- [How to complete this task]:
Look through the data below. Show each line where the string "number" occurs.

- [Given information]:
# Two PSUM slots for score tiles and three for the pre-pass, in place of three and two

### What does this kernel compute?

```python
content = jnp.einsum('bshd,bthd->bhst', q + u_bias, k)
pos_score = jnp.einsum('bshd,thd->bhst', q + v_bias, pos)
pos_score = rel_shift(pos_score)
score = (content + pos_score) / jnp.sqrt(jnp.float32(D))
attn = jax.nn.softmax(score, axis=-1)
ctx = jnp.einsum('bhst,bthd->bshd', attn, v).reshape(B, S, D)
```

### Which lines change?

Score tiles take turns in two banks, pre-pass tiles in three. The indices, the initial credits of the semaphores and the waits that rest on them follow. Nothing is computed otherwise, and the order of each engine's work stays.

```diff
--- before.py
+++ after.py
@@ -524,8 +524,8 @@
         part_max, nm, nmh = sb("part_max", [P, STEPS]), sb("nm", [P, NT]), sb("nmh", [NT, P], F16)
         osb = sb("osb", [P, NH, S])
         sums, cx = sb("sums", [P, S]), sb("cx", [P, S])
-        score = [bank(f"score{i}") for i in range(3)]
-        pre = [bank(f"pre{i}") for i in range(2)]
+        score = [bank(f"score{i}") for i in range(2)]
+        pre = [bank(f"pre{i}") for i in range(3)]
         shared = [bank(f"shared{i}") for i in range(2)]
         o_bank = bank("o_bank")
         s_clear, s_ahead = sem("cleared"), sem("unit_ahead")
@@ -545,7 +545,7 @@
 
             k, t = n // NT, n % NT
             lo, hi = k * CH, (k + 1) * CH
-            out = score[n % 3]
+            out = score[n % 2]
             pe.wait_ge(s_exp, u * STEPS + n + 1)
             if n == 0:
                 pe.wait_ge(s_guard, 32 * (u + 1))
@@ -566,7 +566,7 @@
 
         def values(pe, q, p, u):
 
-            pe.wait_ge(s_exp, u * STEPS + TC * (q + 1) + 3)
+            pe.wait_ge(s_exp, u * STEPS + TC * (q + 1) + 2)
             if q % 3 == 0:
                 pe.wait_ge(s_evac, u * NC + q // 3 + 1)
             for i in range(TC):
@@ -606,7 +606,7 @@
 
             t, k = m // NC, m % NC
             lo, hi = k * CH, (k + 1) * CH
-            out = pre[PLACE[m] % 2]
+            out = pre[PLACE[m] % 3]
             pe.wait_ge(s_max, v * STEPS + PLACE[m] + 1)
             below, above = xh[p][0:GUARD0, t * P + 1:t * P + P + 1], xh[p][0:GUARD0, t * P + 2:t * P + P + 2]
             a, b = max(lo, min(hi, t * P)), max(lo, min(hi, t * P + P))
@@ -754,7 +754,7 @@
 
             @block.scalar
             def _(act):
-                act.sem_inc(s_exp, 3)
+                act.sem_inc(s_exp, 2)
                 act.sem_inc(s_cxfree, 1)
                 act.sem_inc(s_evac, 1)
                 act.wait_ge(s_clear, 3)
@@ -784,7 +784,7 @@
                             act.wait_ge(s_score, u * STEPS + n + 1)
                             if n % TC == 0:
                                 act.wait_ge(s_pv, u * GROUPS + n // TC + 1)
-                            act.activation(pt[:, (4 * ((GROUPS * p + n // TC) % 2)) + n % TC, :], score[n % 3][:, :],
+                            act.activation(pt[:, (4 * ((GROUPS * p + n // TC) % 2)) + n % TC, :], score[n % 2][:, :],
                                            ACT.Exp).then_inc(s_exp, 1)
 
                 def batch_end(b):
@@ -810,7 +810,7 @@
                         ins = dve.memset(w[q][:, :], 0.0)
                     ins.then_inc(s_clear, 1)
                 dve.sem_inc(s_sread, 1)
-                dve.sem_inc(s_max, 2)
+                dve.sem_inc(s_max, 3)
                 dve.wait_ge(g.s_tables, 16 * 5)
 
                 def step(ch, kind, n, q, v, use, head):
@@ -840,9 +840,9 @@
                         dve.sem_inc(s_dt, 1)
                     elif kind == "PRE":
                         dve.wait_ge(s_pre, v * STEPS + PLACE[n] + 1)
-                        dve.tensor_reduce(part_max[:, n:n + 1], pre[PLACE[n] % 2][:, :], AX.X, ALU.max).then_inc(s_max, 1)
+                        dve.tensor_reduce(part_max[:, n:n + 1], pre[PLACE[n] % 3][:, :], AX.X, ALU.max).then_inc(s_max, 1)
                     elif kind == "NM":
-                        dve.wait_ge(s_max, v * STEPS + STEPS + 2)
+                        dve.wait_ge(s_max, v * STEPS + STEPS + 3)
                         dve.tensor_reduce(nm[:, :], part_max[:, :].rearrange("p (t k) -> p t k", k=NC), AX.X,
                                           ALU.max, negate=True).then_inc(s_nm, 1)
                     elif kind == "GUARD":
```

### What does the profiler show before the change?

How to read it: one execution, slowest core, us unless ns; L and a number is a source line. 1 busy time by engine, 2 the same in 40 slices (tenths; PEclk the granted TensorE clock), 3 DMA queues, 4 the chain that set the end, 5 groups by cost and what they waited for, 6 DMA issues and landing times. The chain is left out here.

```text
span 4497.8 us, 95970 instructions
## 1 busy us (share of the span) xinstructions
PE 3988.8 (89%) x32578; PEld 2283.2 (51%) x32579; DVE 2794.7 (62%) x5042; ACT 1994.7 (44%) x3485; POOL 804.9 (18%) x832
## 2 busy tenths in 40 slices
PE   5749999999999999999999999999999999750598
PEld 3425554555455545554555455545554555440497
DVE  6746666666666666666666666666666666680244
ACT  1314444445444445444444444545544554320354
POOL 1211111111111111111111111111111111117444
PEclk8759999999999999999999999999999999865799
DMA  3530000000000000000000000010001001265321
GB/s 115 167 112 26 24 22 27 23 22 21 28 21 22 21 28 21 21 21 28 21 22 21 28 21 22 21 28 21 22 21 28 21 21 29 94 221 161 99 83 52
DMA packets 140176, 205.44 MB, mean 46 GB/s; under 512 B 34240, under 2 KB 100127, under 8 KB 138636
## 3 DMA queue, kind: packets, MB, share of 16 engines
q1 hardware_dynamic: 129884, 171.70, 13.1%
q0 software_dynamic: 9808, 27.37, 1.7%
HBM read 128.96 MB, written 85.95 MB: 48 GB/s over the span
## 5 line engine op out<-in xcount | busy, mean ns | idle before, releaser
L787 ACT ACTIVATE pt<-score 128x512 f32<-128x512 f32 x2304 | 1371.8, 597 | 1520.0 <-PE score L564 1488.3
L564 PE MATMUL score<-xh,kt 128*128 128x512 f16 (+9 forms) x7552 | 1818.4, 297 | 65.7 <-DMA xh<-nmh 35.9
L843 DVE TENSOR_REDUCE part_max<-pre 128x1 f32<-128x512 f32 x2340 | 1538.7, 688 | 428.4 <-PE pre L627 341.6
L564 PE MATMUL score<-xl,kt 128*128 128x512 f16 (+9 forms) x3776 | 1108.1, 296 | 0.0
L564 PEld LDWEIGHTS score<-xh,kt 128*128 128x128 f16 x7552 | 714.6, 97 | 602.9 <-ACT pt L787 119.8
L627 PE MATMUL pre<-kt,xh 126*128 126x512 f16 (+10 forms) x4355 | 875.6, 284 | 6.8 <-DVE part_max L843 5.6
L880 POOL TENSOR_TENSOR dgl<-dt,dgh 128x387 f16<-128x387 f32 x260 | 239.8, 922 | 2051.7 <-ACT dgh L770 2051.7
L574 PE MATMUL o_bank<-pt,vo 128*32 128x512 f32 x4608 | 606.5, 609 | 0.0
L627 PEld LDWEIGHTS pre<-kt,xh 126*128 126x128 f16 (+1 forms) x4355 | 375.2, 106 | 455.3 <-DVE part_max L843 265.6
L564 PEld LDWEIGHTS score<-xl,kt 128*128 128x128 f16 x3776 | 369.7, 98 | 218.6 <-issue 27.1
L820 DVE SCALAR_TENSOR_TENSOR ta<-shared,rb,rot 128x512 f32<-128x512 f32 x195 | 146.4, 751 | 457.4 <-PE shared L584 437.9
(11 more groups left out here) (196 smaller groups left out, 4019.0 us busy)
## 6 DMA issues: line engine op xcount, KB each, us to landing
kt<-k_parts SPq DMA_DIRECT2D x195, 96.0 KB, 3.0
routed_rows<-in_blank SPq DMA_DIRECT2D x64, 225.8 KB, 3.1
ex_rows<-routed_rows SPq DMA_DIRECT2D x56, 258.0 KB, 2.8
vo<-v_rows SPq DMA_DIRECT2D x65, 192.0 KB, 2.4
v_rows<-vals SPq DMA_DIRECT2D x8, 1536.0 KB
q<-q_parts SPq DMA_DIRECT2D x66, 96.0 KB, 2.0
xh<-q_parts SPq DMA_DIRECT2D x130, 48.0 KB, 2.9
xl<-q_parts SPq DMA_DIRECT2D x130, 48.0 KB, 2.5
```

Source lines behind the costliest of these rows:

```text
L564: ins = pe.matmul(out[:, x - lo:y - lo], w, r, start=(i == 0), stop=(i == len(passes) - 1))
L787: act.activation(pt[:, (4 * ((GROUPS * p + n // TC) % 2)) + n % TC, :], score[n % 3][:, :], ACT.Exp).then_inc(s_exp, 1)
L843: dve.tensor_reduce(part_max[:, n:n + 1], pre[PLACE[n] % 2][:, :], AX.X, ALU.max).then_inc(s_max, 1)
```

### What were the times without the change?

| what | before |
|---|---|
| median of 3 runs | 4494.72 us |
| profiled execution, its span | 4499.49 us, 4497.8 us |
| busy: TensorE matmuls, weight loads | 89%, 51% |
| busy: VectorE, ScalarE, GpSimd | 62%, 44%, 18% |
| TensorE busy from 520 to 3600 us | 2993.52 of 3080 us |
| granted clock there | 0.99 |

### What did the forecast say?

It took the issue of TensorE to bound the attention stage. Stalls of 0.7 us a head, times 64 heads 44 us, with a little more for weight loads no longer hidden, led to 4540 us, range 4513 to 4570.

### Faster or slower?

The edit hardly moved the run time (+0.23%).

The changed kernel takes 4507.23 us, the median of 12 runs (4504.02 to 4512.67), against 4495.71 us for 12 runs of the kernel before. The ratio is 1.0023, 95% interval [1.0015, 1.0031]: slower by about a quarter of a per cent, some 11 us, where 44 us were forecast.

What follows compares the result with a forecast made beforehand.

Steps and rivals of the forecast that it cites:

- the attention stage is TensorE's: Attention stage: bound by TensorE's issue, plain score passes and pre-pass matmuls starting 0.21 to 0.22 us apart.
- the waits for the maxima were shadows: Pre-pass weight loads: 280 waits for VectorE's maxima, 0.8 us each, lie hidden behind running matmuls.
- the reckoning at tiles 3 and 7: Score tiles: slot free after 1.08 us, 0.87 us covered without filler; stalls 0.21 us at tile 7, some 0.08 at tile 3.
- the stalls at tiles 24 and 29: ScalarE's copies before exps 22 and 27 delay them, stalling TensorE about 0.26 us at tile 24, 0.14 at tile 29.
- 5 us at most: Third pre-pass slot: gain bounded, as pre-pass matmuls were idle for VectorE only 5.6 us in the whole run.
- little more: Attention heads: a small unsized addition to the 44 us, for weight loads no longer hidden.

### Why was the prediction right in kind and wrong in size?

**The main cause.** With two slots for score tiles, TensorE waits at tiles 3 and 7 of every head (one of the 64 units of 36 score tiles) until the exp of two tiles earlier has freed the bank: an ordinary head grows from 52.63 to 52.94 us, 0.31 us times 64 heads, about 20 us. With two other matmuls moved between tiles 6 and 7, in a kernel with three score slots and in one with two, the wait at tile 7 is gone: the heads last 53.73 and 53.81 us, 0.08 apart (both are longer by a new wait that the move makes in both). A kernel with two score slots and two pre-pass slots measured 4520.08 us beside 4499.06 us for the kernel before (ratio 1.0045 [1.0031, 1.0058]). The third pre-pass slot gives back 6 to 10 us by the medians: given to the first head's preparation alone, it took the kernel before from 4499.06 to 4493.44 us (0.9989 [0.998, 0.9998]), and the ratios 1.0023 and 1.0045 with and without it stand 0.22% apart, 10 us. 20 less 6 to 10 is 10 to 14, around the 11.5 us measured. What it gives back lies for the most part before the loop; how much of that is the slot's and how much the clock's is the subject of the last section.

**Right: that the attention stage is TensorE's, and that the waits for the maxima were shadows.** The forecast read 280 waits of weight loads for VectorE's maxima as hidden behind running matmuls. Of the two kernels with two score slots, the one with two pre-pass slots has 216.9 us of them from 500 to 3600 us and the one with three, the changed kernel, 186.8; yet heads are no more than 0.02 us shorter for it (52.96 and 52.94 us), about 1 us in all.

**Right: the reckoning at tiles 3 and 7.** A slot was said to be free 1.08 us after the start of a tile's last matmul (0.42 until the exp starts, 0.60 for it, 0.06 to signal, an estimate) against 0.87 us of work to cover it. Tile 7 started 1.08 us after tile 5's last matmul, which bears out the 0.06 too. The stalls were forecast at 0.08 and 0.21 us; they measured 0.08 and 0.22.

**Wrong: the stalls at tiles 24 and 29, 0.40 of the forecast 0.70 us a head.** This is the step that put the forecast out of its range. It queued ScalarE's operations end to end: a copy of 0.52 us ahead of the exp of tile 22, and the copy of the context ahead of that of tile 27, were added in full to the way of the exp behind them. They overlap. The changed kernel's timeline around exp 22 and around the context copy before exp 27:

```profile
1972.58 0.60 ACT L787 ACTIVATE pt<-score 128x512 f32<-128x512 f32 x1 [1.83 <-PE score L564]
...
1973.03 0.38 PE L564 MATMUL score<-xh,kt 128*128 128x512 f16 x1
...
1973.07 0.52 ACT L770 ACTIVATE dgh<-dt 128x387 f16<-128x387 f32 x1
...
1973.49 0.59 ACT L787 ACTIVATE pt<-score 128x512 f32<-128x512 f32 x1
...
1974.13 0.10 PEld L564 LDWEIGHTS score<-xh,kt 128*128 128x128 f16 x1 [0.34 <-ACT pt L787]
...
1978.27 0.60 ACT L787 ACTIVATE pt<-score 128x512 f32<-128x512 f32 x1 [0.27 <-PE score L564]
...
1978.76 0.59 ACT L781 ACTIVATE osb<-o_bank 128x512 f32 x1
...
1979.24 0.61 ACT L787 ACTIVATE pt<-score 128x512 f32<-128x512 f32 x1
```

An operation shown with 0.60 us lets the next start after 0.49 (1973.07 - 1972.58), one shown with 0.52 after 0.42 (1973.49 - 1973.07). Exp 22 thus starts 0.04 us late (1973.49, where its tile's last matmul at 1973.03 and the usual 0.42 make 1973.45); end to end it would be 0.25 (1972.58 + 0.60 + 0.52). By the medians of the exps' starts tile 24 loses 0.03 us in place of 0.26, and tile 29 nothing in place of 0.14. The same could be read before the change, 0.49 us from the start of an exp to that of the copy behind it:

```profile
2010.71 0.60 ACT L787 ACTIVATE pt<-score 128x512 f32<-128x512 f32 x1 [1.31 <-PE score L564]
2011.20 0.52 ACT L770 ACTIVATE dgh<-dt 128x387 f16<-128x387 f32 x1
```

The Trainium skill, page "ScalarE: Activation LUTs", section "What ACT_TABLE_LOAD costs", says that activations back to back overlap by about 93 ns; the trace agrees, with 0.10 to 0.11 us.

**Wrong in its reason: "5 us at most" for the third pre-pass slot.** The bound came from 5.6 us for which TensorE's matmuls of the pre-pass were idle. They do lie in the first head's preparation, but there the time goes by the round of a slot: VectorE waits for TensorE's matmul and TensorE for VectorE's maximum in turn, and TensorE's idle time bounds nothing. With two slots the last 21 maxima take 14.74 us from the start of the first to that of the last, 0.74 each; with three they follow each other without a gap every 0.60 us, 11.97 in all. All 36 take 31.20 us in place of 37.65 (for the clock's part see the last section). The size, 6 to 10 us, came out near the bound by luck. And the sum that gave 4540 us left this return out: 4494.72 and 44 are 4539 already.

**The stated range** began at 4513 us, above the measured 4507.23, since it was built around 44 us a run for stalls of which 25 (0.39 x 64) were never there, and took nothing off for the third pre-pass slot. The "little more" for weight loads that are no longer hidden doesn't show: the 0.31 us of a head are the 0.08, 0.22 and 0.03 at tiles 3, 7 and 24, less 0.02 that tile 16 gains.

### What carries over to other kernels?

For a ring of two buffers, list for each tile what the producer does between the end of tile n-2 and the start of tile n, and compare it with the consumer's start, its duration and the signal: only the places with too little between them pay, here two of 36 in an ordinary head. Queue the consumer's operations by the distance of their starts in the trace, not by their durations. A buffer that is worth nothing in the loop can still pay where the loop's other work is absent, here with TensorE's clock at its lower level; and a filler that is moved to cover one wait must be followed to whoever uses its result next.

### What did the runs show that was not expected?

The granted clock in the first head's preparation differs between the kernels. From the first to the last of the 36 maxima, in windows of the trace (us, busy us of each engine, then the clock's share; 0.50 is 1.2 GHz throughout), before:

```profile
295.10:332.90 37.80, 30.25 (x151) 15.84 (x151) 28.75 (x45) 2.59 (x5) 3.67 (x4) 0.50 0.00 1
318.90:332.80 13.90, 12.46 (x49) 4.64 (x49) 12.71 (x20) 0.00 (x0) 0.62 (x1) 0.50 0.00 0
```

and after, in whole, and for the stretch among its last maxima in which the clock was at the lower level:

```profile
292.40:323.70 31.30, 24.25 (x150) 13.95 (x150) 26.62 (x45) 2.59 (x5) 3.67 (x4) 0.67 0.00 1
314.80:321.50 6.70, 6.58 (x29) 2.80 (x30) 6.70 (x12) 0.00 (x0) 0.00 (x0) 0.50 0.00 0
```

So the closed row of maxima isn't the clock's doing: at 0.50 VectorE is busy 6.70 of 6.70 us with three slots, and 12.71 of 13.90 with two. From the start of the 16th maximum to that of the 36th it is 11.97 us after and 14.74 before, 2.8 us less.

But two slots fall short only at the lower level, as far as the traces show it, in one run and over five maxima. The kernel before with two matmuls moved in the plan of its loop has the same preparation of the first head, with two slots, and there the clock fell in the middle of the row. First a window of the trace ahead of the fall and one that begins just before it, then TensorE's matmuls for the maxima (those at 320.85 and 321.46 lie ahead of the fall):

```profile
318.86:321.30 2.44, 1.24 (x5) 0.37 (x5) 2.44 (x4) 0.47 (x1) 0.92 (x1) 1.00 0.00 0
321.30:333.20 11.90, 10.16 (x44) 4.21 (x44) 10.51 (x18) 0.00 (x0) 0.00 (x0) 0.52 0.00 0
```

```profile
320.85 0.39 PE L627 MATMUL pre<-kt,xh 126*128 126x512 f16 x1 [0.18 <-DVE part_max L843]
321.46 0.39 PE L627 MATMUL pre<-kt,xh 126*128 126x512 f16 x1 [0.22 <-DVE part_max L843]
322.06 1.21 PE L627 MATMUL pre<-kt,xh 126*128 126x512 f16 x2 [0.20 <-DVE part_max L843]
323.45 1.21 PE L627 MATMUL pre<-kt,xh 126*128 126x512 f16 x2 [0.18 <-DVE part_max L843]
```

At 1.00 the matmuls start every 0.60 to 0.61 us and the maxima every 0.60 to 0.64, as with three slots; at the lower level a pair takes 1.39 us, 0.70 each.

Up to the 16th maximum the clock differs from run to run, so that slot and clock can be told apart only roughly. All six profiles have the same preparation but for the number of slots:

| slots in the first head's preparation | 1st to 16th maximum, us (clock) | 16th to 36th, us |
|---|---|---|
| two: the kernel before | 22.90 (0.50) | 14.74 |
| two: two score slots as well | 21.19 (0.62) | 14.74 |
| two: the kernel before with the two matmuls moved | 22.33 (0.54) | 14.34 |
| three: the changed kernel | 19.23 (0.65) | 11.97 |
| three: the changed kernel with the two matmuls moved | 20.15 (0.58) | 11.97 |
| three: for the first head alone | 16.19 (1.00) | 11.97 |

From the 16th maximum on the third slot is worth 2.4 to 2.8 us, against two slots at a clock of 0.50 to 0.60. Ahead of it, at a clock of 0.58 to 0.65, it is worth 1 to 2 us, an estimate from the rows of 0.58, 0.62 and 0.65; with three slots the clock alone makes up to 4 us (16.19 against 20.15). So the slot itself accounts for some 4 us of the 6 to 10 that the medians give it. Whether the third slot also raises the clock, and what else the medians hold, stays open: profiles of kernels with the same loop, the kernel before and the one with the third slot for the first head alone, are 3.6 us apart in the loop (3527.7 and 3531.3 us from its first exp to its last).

- [Written response]:
How to read it: one execution, slowest core, us unless ns; L and a number is a source line. 1 busy time by engine, 2 the same in 40 slices (tenths; PEclk the granted TensorE clock), 3 DMA queues, 4 the chain that set the end, 5 groups by cost and what they waited for, 6 DMA issues and landing times. The chain is left out here.
Up to the 16th maximum the clock differs from run to run, so that slot and clock can be told apart only roughly. All six profiles have the same preparation but for the number of slots:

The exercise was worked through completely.